Judges are wrong and some are crooked! Cases get over turned in Texas sometimes. Don't give up and quit! If the plaintiff did not make an honest effort to contact everyone by Certified Letters it wasn't legal. An honest effort is required in Texas. SINCE it was 10,000 acres or more I can't believe they would even try to do this kind of thing! I don't believe the Texas Court Of Appeals will let this stand because of it size. You probably have a case of them putting a "cloud" on your mineral and property title also!

They did not go after all acreage. What they did was go after individual 10 acre farm tracts. These were tracts that were sold in early 1900's to people from Arkansas and Missouri. Many went broke during the depression and were never heard from again, probably dieing without many assets and thus not leaving a Last Will and Testament.

My great grandfather acquired the entire 10,000 acres from a man that had assembled the acreage. The deeds varied by tract: some was conveyed via General Warranty, Some by Special Warranty and Some by Quit Claim.

These 10 acre tracts that were claimed by the surface owner, were under fence, had been for many years and rightfully it belongs to them.

The problem is when they claimed the minerals. I believe these tracts were the ones conveyed by Quit Claim Deeds.

Clearly my great grandfather had attempted to reserve for himself 1/2 of a 1/2 or 1/4. (he had a partner and they split the reserved 1/2 between themselves) In addition he had intended for the subsequent owner to have the other 1/2.

By the fact that lender had foreclosed the subsequent owner and had thus stepped in to their position as to surface and conveyed minerals and due to the fact that the lender who became the owner entered into a recorded docuement stipulating the owenrship in certain of these disputed tracts, the current owner was aware of what was of record and bought the land and certain minerals subject to that.

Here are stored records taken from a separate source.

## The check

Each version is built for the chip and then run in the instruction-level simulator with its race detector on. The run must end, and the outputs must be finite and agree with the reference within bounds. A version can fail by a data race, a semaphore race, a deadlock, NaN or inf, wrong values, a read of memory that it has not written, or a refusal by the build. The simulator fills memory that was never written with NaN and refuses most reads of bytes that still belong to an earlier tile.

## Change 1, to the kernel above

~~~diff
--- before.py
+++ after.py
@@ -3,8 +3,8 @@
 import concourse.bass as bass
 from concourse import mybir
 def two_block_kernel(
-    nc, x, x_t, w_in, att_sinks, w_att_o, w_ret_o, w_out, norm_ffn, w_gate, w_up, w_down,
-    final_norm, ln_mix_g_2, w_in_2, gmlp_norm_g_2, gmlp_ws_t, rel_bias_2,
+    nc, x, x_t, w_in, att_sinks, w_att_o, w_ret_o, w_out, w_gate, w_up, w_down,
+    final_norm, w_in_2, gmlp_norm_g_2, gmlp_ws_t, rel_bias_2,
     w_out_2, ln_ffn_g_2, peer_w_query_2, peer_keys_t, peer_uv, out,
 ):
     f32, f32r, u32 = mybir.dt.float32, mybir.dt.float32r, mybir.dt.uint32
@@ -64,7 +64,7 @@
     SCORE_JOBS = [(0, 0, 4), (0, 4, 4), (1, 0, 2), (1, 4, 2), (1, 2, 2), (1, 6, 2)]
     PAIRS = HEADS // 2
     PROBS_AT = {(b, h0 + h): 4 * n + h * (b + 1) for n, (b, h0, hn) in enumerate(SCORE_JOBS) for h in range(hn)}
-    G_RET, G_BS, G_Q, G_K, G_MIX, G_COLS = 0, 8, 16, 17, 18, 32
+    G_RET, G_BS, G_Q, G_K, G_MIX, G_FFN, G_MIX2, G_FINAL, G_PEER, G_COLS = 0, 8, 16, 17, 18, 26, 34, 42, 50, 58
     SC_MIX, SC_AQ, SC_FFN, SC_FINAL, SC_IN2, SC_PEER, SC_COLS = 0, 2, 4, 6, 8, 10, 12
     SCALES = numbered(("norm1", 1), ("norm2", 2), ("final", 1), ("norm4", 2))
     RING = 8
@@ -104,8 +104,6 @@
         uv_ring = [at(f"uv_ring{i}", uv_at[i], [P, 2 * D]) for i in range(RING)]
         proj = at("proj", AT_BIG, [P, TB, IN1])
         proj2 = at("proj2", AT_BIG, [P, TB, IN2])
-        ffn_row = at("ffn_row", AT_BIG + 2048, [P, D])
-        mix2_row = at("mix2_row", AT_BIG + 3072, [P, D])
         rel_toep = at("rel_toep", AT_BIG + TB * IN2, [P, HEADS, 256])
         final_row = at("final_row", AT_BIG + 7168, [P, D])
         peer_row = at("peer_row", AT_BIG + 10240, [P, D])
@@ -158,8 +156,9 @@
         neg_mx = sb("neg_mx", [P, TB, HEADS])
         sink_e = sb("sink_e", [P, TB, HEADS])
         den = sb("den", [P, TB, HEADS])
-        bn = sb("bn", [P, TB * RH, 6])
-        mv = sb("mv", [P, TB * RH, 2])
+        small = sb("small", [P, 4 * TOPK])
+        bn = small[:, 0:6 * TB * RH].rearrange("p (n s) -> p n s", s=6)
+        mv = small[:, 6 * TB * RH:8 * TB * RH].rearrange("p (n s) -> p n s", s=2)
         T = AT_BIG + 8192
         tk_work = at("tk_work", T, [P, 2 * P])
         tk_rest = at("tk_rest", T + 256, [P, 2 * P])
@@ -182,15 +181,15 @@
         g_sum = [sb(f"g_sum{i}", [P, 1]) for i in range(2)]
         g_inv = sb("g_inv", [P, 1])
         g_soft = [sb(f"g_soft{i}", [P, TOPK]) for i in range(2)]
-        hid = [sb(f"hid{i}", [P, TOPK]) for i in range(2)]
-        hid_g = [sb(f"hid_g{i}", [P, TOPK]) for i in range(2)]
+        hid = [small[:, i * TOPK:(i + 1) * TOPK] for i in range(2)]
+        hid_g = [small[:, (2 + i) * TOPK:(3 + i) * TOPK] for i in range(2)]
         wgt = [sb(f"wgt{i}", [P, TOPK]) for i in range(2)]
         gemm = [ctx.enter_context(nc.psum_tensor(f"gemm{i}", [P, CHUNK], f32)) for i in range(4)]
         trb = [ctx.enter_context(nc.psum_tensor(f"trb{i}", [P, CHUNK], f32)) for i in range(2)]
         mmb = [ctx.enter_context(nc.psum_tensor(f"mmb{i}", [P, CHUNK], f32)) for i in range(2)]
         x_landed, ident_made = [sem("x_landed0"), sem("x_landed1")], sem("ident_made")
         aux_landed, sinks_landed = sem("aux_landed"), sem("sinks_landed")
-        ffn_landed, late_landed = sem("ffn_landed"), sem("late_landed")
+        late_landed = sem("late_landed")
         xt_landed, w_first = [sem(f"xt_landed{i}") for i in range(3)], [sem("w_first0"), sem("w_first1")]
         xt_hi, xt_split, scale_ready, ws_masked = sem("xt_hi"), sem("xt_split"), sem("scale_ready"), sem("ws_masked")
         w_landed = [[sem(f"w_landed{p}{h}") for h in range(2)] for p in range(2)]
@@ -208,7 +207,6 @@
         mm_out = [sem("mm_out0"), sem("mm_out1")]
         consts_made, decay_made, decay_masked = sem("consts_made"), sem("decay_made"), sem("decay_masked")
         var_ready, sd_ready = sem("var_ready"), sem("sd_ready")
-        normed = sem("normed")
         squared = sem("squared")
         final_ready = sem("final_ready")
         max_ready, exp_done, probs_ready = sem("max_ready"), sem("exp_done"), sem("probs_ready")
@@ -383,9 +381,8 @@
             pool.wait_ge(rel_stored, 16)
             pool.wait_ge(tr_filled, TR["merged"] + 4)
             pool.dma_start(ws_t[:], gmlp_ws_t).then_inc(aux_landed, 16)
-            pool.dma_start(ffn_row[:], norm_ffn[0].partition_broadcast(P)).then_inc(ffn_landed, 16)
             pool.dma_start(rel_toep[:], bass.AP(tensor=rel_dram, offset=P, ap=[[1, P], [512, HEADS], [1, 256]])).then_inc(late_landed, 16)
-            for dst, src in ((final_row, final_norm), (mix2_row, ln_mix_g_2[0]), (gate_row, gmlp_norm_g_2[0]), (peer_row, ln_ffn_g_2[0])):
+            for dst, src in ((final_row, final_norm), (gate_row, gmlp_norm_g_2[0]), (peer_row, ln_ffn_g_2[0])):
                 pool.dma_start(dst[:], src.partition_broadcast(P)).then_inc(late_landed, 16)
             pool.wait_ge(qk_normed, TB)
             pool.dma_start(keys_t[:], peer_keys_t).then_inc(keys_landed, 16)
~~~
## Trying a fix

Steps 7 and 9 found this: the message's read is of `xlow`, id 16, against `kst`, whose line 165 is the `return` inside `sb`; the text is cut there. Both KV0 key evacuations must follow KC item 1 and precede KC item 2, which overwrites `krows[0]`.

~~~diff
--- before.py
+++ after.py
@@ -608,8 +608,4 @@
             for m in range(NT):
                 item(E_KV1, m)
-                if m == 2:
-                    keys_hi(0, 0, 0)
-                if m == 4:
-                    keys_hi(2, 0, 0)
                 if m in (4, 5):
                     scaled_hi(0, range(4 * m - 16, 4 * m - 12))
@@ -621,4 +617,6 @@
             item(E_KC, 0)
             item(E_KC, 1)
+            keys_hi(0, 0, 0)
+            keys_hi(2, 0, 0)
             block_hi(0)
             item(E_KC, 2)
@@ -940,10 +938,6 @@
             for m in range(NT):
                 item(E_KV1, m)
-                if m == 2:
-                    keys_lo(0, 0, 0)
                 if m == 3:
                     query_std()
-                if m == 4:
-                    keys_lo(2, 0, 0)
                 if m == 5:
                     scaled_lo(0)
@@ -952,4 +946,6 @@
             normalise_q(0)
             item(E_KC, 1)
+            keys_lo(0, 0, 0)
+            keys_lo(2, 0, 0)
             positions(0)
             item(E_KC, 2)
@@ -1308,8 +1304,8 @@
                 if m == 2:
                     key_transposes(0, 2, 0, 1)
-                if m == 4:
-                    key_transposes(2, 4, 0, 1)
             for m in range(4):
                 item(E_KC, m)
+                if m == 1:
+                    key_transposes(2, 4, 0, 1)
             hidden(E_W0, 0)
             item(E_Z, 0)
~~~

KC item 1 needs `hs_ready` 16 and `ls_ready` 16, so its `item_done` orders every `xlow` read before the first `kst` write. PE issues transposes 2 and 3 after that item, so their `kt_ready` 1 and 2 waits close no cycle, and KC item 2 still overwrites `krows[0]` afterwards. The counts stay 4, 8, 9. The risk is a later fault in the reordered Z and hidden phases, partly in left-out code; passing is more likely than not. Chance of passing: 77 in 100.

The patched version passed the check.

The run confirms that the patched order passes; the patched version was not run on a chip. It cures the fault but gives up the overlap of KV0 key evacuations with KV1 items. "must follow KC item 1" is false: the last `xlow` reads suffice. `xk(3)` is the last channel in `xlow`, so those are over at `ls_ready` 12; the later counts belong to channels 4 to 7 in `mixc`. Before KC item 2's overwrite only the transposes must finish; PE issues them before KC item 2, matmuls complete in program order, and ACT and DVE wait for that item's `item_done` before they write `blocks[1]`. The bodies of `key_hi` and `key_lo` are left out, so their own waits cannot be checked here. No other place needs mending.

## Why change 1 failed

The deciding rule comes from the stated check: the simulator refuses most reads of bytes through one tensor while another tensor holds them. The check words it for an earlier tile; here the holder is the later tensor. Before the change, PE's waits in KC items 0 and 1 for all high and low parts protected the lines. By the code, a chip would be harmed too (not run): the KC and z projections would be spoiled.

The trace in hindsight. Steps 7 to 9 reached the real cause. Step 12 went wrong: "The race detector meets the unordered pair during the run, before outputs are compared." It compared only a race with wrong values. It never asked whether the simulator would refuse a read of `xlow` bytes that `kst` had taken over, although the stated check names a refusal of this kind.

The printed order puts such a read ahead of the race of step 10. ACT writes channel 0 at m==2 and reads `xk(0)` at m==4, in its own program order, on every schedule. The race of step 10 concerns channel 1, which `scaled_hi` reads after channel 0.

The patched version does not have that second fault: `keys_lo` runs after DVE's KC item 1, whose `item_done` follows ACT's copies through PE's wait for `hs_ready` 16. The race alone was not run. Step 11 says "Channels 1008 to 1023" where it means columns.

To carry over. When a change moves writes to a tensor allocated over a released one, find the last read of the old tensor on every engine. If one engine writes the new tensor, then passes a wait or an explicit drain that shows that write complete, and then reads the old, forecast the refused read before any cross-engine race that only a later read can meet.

Now when they file the trespass to try title, they are in essence clearing the title on the surface but grabbing for minerals they were never entitled to. In my little simple mind, they were invalidating a prior reservation of minerals and if that is the case then my great grandfathers reservation should then step in over that disputed portion.

By my calculation the landowner received approximately 19 net acres from me and the same from my two brothres, that I believe rightfully belonged to me and them. A business decision forced me to walk away from what I believe was being taken from me.